Ein Kulturwandel ist fällig, auch um die Mitarbeiter der heranwachsenden Generation an sich binden zu können. Sie sind mündig und stellen Sinnfragen – sehr berechtigte, wie ich finde. Chefs, die nun wieder ihre Leute aus Gewohnheit oder auch Machtkalkül um sich scharen, um sie mit Top-Down-Erwartungen zu konfrontieren, können sich auf innere Kündigungen einstellen. Wie oft sind Menschen an Bord, die ihren Job eigentlich hassen, weil die Strukturen sie anöden? Und wie produktiv sind die noch?
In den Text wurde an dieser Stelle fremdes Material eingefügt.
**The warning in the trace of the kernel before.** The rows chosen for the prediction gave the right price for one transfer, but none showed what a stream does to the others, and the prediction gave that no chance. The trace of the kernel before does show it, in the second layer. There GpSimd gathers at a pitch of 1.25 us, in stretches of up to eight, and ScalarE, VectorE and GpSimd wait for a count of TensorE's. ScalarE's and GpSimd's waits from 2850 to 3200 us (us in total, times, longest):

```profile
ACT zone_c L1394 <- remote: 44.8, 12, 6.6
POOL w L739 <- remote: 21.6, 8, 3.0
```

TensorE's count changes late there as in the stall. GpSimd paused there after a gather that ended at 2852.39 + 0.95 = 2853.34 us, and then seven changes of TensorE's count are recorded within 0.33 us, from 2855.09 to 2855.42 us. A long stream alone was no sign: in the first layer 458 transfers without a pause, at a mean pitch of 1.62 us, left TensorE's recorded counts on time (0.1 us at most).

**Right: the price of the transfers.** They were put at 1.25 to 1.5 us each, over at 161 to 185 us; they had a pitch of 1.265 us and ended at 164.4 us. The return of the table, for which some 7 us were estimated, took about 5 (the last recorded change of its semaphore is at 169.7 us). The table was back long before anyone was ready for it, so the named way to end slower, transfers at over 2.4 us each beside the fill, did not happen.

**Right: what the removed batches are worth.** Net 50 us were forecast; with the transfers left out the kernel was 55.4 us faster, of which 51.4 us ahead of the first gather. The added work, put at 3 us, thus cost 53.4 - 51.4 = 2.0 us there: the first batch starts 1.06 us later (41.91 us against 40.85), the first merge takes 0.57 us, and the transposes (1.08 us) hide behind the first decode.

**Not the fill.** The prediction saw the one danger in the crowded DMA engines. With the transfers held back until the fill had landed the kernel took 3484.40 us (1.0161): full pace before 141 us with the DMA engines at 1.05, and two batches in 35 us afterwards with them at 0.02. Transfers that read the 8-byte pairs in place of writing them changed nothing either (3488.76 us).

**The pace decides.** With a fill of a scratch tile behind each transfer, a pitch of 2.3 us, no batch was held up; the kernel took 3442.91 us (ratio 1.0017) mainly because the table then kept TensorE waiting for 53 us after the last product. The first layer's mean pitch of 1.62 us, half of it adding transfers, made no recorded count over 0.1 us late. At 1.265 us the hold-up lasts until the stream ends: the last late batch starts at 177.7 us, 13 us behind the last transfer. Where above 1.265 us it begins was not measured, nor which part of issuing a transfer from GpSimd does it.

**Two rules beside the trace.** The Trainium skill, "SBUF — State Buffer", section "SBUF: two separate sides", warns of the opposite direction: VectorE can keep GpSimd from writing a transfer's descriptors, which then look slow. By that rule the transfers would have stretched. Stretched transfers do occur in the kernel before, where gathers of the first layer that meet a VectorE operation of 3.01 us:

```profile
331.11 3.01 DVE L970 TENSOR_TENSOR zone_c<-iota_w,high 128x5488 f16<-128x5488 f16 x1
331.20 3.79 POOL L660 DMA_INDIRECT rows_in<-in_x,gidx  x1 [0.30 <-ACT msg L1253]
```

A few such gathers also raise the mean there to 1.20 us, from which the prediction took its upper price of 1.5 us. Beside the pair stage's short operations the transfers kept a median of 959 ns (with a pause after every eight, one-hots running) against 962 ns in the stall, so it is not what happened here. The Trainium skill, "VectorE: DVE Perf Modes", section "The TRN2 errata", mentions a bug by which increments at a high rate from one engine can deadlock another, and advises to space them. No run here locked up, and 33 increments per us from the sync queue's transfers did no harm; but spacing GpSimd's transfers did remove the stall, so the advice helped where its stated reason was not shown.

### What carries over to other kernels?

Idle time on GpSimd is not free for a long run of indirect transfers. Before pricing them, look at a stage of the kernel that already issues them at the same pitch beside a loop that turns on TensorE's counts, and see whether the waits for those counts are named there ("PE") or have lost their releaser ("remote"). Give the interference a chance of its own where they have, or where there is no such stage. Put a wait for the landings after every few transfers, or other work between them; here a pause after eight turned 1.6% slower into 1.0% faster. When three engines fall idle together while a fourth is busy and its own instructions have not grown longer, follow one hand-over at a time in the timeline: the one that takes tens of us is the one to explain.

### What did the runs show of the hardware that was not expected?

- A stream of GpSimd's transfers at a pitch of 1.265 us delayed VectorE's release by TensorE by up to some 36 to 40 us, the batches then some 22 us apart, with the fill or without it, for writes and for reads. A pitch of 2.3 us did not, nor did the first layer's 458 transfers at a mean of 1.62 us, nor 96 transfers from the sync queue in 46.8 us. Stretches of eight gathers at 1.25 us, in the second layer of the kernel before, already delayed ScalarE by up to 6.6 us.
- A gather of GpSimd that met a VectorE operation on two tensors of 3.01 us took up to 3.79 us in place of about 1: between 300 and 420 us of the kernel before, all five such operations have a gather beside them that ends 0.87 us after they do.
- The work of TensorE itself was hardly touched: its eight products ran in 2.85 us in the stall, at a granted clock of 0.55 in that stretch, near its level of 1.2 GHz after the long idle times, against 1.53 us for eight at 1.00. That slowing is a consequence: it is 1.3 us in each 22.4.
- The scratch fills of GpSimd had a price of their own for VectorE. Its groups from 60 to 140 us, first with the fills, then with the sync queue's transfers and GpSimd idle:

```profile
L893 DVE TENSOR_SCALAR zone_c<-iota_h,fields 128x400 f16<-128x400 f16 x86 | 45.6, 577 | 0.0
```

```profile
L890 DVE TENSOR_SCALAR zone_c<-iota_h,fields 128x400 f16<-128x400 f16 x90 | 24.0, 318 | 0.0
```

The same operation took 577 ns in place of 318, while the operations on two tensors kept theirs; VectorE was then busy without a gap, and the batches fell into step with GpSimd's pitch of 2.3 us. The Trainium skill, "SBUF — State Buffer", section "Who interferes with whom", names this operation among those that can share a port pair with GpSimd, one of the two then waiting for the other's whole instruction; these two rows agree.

Es lohnt sich, hier einmal in Opportunitätskosten zu denken.
Loslegen im Kleinen
Wir erleben bei Wildling täglich, wie viel Motivation es freisetzt, wenn man sagt: Ich vertraue Euch, ihr werdet Euren Arbeitsalltag schon organisieren können. Wie legt man los? Experimentell gelingt das ganz niederschwellig: Einfach probieren in kleinen Einheiten – mit zunächst begrenzter Laufzeit und ehrlicher Evaluation. Und wenn die Pionier-Abteilung im eigenen Unternehmen beim Thema „Freiheit“ ins Schwärmen kommt, wird der Rollout im gesamten Unternehmen sicherlich zum Selbstläufer.